Omnidea Ltd — the UK arm of Omnidea Group — has signed up to the national
SPRINT (SPace Research and Innovation Network for Technology) business support programme and will collaborate with the
University of Leicester to develop a miniature solid-fuel plasma-based electrical thruster for use on CubeSats.
The new thruster is a ‘highly innovative electrical propulsion system for spacecraft applications’ and is the first system of its kind to generate plasma at ‘thermonuclear temperatures and densities’. It will be used for moving and positioning deployed space assets in vacuum and low-pressure environments, used on assets ranging from low Earth Orbit spacecraft (200-500km altitude) to deep space exploration systems.
Omnidea is also planning to incorporate this technology into a new generation of rocket engines for use in very-low-Earth-orbit satellites, a relatively new market that is still in its infancy.

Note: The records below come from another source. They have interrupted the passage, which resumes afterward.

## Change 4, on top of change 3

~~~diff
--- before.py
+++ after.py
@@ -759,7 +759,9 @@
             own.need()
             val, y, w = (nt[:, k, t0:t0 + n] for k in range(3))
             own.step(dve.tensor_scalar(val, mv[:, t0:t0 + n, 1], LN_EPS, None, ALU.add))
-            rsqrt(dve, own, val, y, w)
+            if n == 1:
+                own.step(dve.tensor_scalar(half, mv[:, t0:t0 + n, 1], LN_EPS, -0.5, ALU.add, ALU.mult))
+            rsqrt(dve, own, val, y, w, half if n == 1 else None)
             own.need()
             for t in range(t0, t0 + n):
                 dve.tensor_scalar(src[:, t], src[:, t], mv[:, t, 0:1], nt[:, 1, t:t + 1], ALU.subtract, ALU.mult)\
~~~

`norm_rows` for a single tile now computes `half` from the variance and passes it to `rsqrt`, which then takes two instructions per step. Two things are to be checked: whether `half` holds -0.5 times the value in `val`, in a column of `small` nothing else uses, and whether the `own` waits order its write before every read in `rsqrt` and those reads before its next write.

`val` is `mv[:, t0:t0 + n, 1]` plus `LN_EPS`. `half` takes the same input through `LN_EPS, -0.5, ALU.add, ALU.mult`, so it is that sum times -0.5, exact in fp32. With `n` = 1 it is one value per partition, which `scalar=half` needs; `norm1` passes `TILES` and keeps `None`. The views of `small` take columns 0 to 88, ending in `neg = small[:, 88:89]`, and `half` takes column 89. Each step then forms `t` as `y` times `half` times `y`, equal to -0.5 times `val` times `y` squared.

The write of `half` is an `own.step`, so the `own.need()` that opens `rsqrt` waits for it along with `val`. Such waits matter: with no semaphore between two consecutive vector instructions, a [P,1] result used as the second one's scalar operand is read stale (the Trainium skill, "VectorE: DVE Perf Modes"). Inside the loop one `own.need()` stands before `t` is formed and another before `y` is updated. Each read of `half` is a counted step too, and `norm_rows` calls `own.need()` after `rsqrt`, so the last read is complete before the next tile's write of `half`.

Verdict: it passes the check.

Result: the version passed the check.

The system works by generating a particular magnetic effect which results in a more tightly focused ion beam that gives higher performance when compared to traditional pulse plasma thruster (PPT) systems.
This results in higher specific impulse performance and higher energy efficiency operation. The University of Leicester will bring its expertise in plasma physics, electronic circuit design, and overall expertise in the space arena to this SPRINT project with Omnidea. CubeSats equipped with these propulsion systems can also help with the mitigation and remediation of space debris by avoiding collisions and removing themselves from orbit at end of life.
Joe Wells, Omnidea Ltd’s UK managing director, said: “We are delighted to be collaborating with the University of Leicester and aim to maximise the innovation support it offers, while also gaining access to key experts and the range of facilities at the University’s Space Research Centre. This research project will be extremely valuable in determining specifications for an in-orbit demonstrator and an equivalent ‘breadboard demonstrator’ that will be built and tested in laboratory vacuum conditions.
“More significantly, we see this as an ideal opportunity to enter and exploit the small-satellite market as an early player. This type of propulsion system has previously never been used in space applications. The technology combines the advantages of traditional PPT — including simplicity, reliability, lower cost and low power consumption — with improved performance, including higher specific impulse, impulse bit and energy efficiency.”